[Saved data entries]
--- START ---
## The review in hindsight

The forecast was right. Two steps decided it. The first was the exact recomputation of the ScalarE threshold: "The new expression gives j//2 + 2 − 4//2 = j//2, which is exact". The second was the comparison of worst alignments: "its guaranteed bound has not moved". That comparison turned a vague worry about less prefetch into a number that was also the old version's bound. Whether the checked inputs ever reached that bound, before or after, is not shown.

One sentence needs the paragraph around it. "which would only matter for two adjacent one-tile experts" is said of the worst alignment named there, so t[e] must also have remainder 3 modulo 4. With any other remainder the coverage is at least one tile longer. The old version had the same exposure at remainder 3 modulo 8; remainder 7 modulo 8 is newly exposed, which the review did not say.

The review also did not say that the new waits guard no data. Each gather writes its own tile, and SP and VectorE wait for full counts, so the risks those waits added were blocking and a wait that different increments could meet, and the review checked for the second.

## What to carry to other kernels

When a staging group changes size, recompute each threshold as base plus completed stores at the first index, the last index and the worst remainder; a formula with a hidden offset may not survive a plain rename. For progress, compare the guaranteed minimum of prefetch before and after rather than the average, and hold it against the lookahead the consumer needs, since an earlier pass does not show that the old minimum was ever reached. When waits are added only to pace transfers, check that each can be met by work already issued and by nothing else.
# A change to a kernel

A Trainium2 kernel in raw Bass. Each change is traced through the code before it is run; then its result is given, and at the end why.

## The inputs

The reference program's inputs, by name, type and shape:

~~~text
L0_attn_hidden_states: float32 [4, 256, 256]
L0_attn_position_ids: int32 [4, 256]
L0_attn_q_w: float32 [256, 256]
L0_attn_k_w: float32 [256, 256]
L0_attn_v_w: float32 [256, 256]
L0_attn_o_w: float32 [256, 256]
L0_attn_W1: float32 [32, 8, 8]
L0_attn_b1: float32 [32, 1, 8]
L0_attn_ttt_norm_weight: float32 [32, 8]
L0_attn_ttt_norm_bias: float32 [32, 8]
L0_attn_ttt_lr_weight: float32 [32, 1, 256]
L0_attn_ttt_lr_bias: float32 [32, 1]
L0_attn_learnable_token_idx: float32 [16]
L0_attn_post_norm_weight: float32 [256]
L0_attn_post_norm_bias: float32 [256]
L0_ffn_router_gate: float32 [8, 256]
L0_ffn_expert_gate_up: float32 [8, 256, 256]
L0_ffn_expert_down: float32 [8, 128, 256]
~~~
--- END ---
--- START ---
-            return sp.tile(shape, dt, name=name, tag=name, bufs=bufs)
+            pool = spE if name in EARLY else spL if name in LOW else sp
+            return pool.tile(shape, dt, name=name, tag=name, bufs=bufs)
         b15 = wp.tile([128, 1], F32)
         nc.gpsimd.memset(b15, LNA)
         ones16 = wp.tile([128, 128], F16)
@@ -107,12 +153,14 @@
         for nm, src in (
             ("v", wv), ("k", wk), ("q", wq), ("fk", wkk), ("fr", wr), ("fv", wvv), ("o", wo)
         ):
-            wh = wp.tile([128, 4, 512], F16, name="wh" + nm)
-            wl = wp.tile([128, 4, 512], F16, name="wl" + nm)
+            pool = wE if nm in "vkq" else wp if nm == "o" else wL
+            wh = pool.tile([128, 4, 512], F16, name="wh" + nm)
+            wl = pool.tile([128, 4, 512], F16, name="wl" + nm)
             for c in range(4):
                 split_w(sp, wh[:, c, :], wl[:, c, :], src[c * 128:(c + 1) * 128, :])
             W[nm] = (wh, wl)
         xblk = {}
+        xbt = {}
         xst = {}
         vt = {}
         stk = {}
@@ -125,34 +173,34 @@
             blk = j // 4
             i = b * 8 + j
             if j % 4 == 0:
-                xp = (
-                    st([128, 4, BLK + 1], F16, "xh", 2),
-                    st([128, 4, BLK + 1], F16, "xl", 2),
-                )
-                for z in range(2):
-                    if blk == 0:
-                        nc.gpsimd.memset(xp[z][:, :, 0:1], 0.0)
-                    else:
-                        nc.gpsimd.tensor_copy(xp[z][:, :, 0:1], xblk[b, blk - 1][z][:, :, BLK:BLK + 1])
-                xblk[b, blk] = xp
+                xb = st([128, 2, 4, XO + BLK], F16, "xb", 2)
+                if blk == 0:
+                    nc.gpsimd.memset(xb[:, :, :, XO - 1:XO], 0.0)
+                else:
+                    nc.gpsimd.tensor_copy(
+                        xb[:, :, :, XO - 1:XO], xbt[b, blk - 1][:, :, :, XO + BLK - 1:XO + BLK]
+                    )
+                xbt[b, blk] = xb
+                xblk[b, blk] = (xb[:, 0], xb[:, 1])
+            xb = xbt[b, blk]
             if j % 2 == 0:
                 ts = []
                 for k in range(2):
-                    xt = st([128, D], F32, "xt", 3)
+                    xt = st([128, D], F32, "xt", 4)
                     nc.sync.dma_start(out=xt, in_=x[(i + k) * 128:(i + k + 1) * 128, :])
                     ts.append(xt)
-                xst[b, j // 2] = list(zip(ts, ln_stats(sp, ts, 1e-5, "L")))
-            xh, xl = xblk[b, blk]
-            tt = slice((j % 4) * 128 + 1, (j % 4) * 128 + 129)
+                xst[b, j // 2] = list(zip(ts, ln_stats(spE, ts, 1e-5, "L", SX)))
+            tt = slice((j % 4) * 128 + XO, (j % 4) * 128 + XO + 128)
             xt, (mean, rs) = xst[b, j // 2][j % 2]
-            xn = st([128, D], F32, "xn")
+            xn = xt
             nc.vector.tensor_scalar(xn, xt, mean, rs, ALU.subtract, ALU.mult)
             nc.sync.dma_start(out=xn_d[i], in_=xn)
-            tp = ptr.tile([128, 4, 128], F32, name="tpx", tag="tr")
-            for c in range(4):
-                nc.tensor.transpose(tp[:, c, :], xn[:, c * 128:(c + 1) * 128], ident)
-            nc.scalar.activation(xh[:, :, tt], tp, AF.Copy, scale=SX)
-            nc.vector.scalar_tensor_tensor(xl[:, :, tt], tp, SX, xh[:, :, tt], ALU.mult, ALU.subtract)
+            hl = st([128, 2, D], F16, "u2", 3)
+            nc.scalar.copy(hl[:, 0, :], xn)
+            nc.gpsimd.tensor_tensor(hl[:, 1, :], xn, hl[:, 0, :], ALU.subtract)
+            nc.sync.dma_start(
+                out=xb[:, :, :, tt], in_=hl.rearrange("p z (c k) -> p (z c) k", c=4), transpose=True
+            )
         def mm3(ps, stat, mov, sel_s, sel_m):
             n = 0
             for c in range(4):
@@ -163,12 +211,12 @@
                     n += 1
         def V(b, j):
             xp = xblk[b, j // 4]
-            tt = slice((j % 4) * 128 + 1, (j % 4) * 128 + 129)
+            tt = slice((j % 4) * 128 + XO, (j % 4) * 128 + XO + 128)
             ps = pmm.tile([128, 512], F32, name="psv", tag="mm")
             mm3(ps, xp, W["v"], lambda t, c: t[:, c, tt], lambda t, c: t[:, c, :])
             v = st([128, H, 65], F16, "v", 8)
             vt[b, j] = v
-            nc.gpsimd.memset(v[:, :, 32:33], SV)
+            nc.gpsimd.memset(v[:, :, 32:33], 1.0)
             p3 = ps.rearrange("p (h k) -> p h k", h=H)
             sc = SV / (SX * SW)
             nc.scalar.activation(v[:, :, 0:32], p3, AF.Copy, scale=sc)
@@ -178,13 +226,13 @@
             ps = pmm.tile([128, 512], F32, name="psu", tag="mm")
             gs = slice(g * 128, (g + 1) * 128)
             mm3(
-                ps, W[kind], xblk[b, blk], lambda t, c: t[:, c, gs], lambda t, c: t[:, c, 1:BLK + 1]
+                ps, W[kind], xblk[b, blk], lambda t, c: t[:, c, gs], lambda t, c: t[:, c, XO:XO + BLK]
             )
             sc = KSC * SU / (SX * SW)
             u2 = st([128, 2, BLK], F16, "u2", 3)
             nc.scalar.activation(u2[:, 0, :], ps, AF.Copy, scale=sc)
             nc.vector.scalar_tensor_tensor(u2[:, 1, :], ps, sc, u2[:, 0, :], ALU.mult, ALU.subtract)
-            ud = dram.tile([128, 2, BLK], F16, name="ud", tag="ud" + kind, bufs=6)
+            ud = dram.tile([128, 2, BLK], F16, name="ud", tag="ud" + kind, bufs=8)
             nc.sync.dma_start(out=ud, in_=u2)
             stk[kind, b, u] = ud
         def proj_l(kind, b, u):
--- END ---
How to complete this task →
Return only the lines between the one holding "## The review in hindsight" and the one holding "One sentence needs", inclusive, exactly as they appear above.

Result of this exercise →
## The review in hindsight

The forecast was right. Two steps decided it. The first was the exact recomputation of the ScalarE threshold: "The new expression gives j//2 + 2 − 4//2 = j//2, which is exact". The second was the comparison of worst alignments: "its guaranteed bound has not moved". That comparison turned a vague worry about less prefetch into a number that was also the old version's bound. Whether the checked inputs ever reached that bound, before or after, is not shown.

One sentence needs the paragraph around it. "which would only matter for two adjacent one-tile experts" is said of the worst alignment named there, so t[e] must also have remainder 3 modulo 4. With any other remainder the coverage is at least one tile longer. The old version had the same exposure at remainder 3 modulo 8; remainder 7 modulo 8 is newly exposed, which the review did not say.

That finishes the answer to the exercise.